Mandelson, who served in the cabinet under former Labour prime ministers Tony Blair and Gordon Brown, dodged the question of whether he deserved to be sacked by Starmer.
“I understand why I was sacked,” he said. “The prime minister found himself in the middle of what must have seemed to him a sort of thermonuclear explosion.”
Mandelson also gave his backing to Starmer and said he was sure he would “continue to give the leadership he is” giving at present.
He said he would not be returning to public office, but added: “I don’t know what’s next, but I’m not going to go and just sort of disappear and hide, that’s not me. I will find something useful to do.”
Following the interview, Heidi Alexander, the British transport secretary, criticised his failure to say sorry to Epstein’s victims.

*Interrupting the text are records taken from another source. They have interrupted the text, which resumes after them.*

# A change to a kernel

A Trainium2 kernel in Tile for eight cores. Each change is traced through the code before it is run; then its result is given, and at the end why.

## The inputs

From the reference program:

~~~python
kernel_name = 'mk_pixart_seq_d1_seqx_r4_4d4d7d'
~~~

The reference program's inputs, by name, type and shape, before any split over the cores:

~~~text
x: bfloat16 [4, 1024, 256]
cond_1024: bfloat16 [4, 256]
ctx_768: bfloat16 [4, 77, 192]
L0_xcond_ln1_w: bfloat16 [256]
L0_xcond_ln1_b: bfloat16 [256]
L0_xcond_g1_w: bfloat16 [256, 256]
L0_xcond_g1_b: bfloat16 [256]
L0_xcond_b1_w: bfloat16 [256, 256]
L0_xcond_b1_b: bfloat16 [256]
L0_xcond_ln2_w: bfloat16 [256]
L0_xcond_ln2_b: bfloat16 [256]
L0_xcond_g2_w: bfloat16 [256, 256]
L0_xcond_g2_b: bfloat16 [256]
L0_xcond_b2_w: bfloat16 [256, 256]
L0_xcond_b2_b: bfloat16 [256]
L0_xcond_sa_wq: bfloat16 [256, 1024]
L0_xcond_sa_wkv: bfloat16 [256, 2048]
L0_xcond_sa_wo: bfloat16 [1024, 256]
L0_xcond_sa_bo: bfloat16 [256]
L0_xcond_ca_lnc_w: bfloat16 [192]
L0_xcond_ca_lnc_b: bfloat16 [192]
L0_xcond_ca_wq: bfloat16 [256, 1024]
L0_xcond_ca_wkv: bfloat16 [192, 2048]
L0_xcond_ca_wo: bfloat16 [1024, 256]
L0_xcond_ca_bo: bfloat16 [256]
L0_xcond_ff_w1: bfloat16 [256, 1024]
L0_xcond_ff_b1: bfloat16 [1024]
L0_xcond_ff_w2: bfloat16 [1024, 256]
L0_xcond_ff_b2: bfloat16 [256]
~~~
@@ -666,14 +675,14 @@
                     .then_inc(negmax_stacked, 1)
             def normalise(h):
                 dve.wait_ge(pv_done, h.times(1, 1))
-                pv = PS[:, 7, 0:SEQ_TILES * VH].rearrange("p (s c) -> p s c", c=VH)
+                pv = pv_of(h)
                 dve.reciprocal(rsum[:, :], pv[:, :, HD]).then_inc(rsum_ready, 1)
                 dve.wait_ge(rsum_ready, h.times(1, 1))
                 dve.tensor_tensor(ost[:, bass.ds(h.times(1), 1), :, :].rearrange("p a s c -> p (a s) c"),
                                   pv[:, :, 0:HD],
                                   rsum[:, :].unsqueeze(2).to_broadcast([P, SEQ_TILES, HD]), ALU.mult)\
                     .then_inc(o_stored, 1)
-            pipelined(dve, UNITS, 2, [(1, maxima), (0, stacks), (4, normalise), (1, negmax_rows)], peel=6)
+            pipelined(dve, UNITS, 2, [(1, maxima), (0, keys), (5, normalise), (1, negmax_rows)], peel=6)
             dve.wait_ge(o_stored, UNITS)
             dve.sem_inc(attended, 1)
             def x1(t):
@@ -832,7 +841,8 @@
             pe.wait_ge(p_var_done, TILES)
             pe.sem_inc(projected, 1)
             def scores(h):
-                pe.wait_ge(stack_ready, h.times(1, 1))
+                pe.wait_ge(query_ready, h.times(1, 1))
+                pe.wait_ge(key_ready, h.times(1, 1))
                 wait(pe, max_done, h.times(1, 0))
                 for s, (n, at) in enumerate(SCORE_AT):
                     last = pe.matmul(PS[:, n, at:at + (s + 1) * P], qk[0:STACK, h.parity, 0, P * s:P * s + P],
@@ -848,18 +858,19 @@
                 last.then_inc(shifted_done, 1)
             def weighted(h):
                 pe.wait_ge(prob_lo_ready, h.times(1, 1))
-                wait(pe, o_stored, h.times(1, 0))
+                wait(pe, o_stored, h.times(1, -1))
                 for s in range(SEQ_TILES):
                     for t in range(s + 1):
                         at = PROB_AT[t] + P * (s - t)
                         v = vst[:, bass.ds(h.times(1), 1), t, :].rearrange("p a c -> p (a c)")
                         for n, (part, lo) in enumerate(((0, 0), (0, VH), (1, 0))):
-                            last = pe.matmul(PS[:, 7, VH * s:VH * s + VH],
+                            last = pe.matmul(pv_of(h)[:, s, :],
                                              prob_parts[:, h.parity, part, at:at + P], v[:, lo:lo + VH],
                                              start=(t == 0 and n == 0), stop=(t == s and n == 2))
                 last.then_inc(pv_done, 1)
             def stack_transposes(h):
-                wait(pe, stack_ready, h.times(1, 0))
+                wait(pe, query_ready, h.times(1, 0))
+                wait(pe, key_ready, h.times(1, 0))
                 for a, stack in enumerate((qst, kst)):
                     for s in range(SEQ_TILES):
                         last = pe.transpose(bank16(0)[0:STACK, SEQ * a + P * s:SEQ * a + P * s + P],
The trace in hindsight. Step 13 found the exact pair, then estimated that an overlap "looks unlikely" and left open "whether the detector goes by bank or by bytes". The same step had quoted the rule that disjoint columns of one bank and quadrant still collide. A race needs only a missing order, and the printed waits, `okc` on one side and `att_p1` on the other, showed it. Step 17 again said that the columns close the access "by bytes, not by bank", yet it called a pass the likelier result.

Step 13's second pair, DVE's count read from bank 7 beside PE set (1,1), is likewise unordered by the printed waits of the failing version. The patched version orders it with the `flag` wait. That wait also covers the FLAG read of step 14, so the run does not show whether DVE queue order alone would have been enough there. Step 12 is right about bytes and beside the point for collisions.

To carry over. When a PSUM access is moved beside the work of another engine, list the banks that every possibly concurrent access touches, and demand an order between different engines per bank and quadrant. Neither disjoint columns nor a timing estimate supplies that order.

She said: “I think what we saw there in that interview was, at best, deep naivety from Peter Mandelson, and I think it would have gone a long way for the women who were subjected to the most appalling treatment at the hands of Jeffrey Epstein, for Peter to have apologised.”
Loading
BBC criticised for giving peer airtime
Other senior Labour figures also criticised the BBC’s decision to give Mandelson a platform, accusing the broadcaster of “aiding his swift rehabilitation”.
Baroness Hazarika, a former Labour adviser, said the interview was “a slap in the face to Epstein victims, adding: “[Lord Mandelson] was part of the system of male power which enabled and dismissed abuse.
“The media went after Mandelson correctly in my view. Now the media is aiding his swift rehabilitation and PR.
“We rightly were disgusted by the grooming gangs scandal. Would we platform the mate of an Asian grooming gang leader? Of course not.
“It’s almost like the victims of child sex abuse, often female, are cynically used until the story moves on. Powerful men are always to be excused.”
John McDonnell, the former shadow chancellor, said: “When Keir Starmer appointed Mandelson, I said publicly it was a serious error of judgment.
“I’ve always been a supporter of the BBC in its role as a public broadcaster, but the decision to invite Mandelson onto the Kuenssberg program calls into question once more its judgment.”
Stephen Flynn, the SNP’s leader in Westminster, posted on social media that Sir Keir should have stripped Lord Mandelson of his peerage “months ago”.
“The fact this hasn’t happened is a stain on this deplorable Labour government,” he said.
Responding to criticism, a BBC spokesman said: “This was Lord Mandelson’s first interview since losing the role of US ambassador last year.
“As well as hearing about his insights on US foreign policy, he was repeatedly challenged about his links to Jeffrey Epstein.”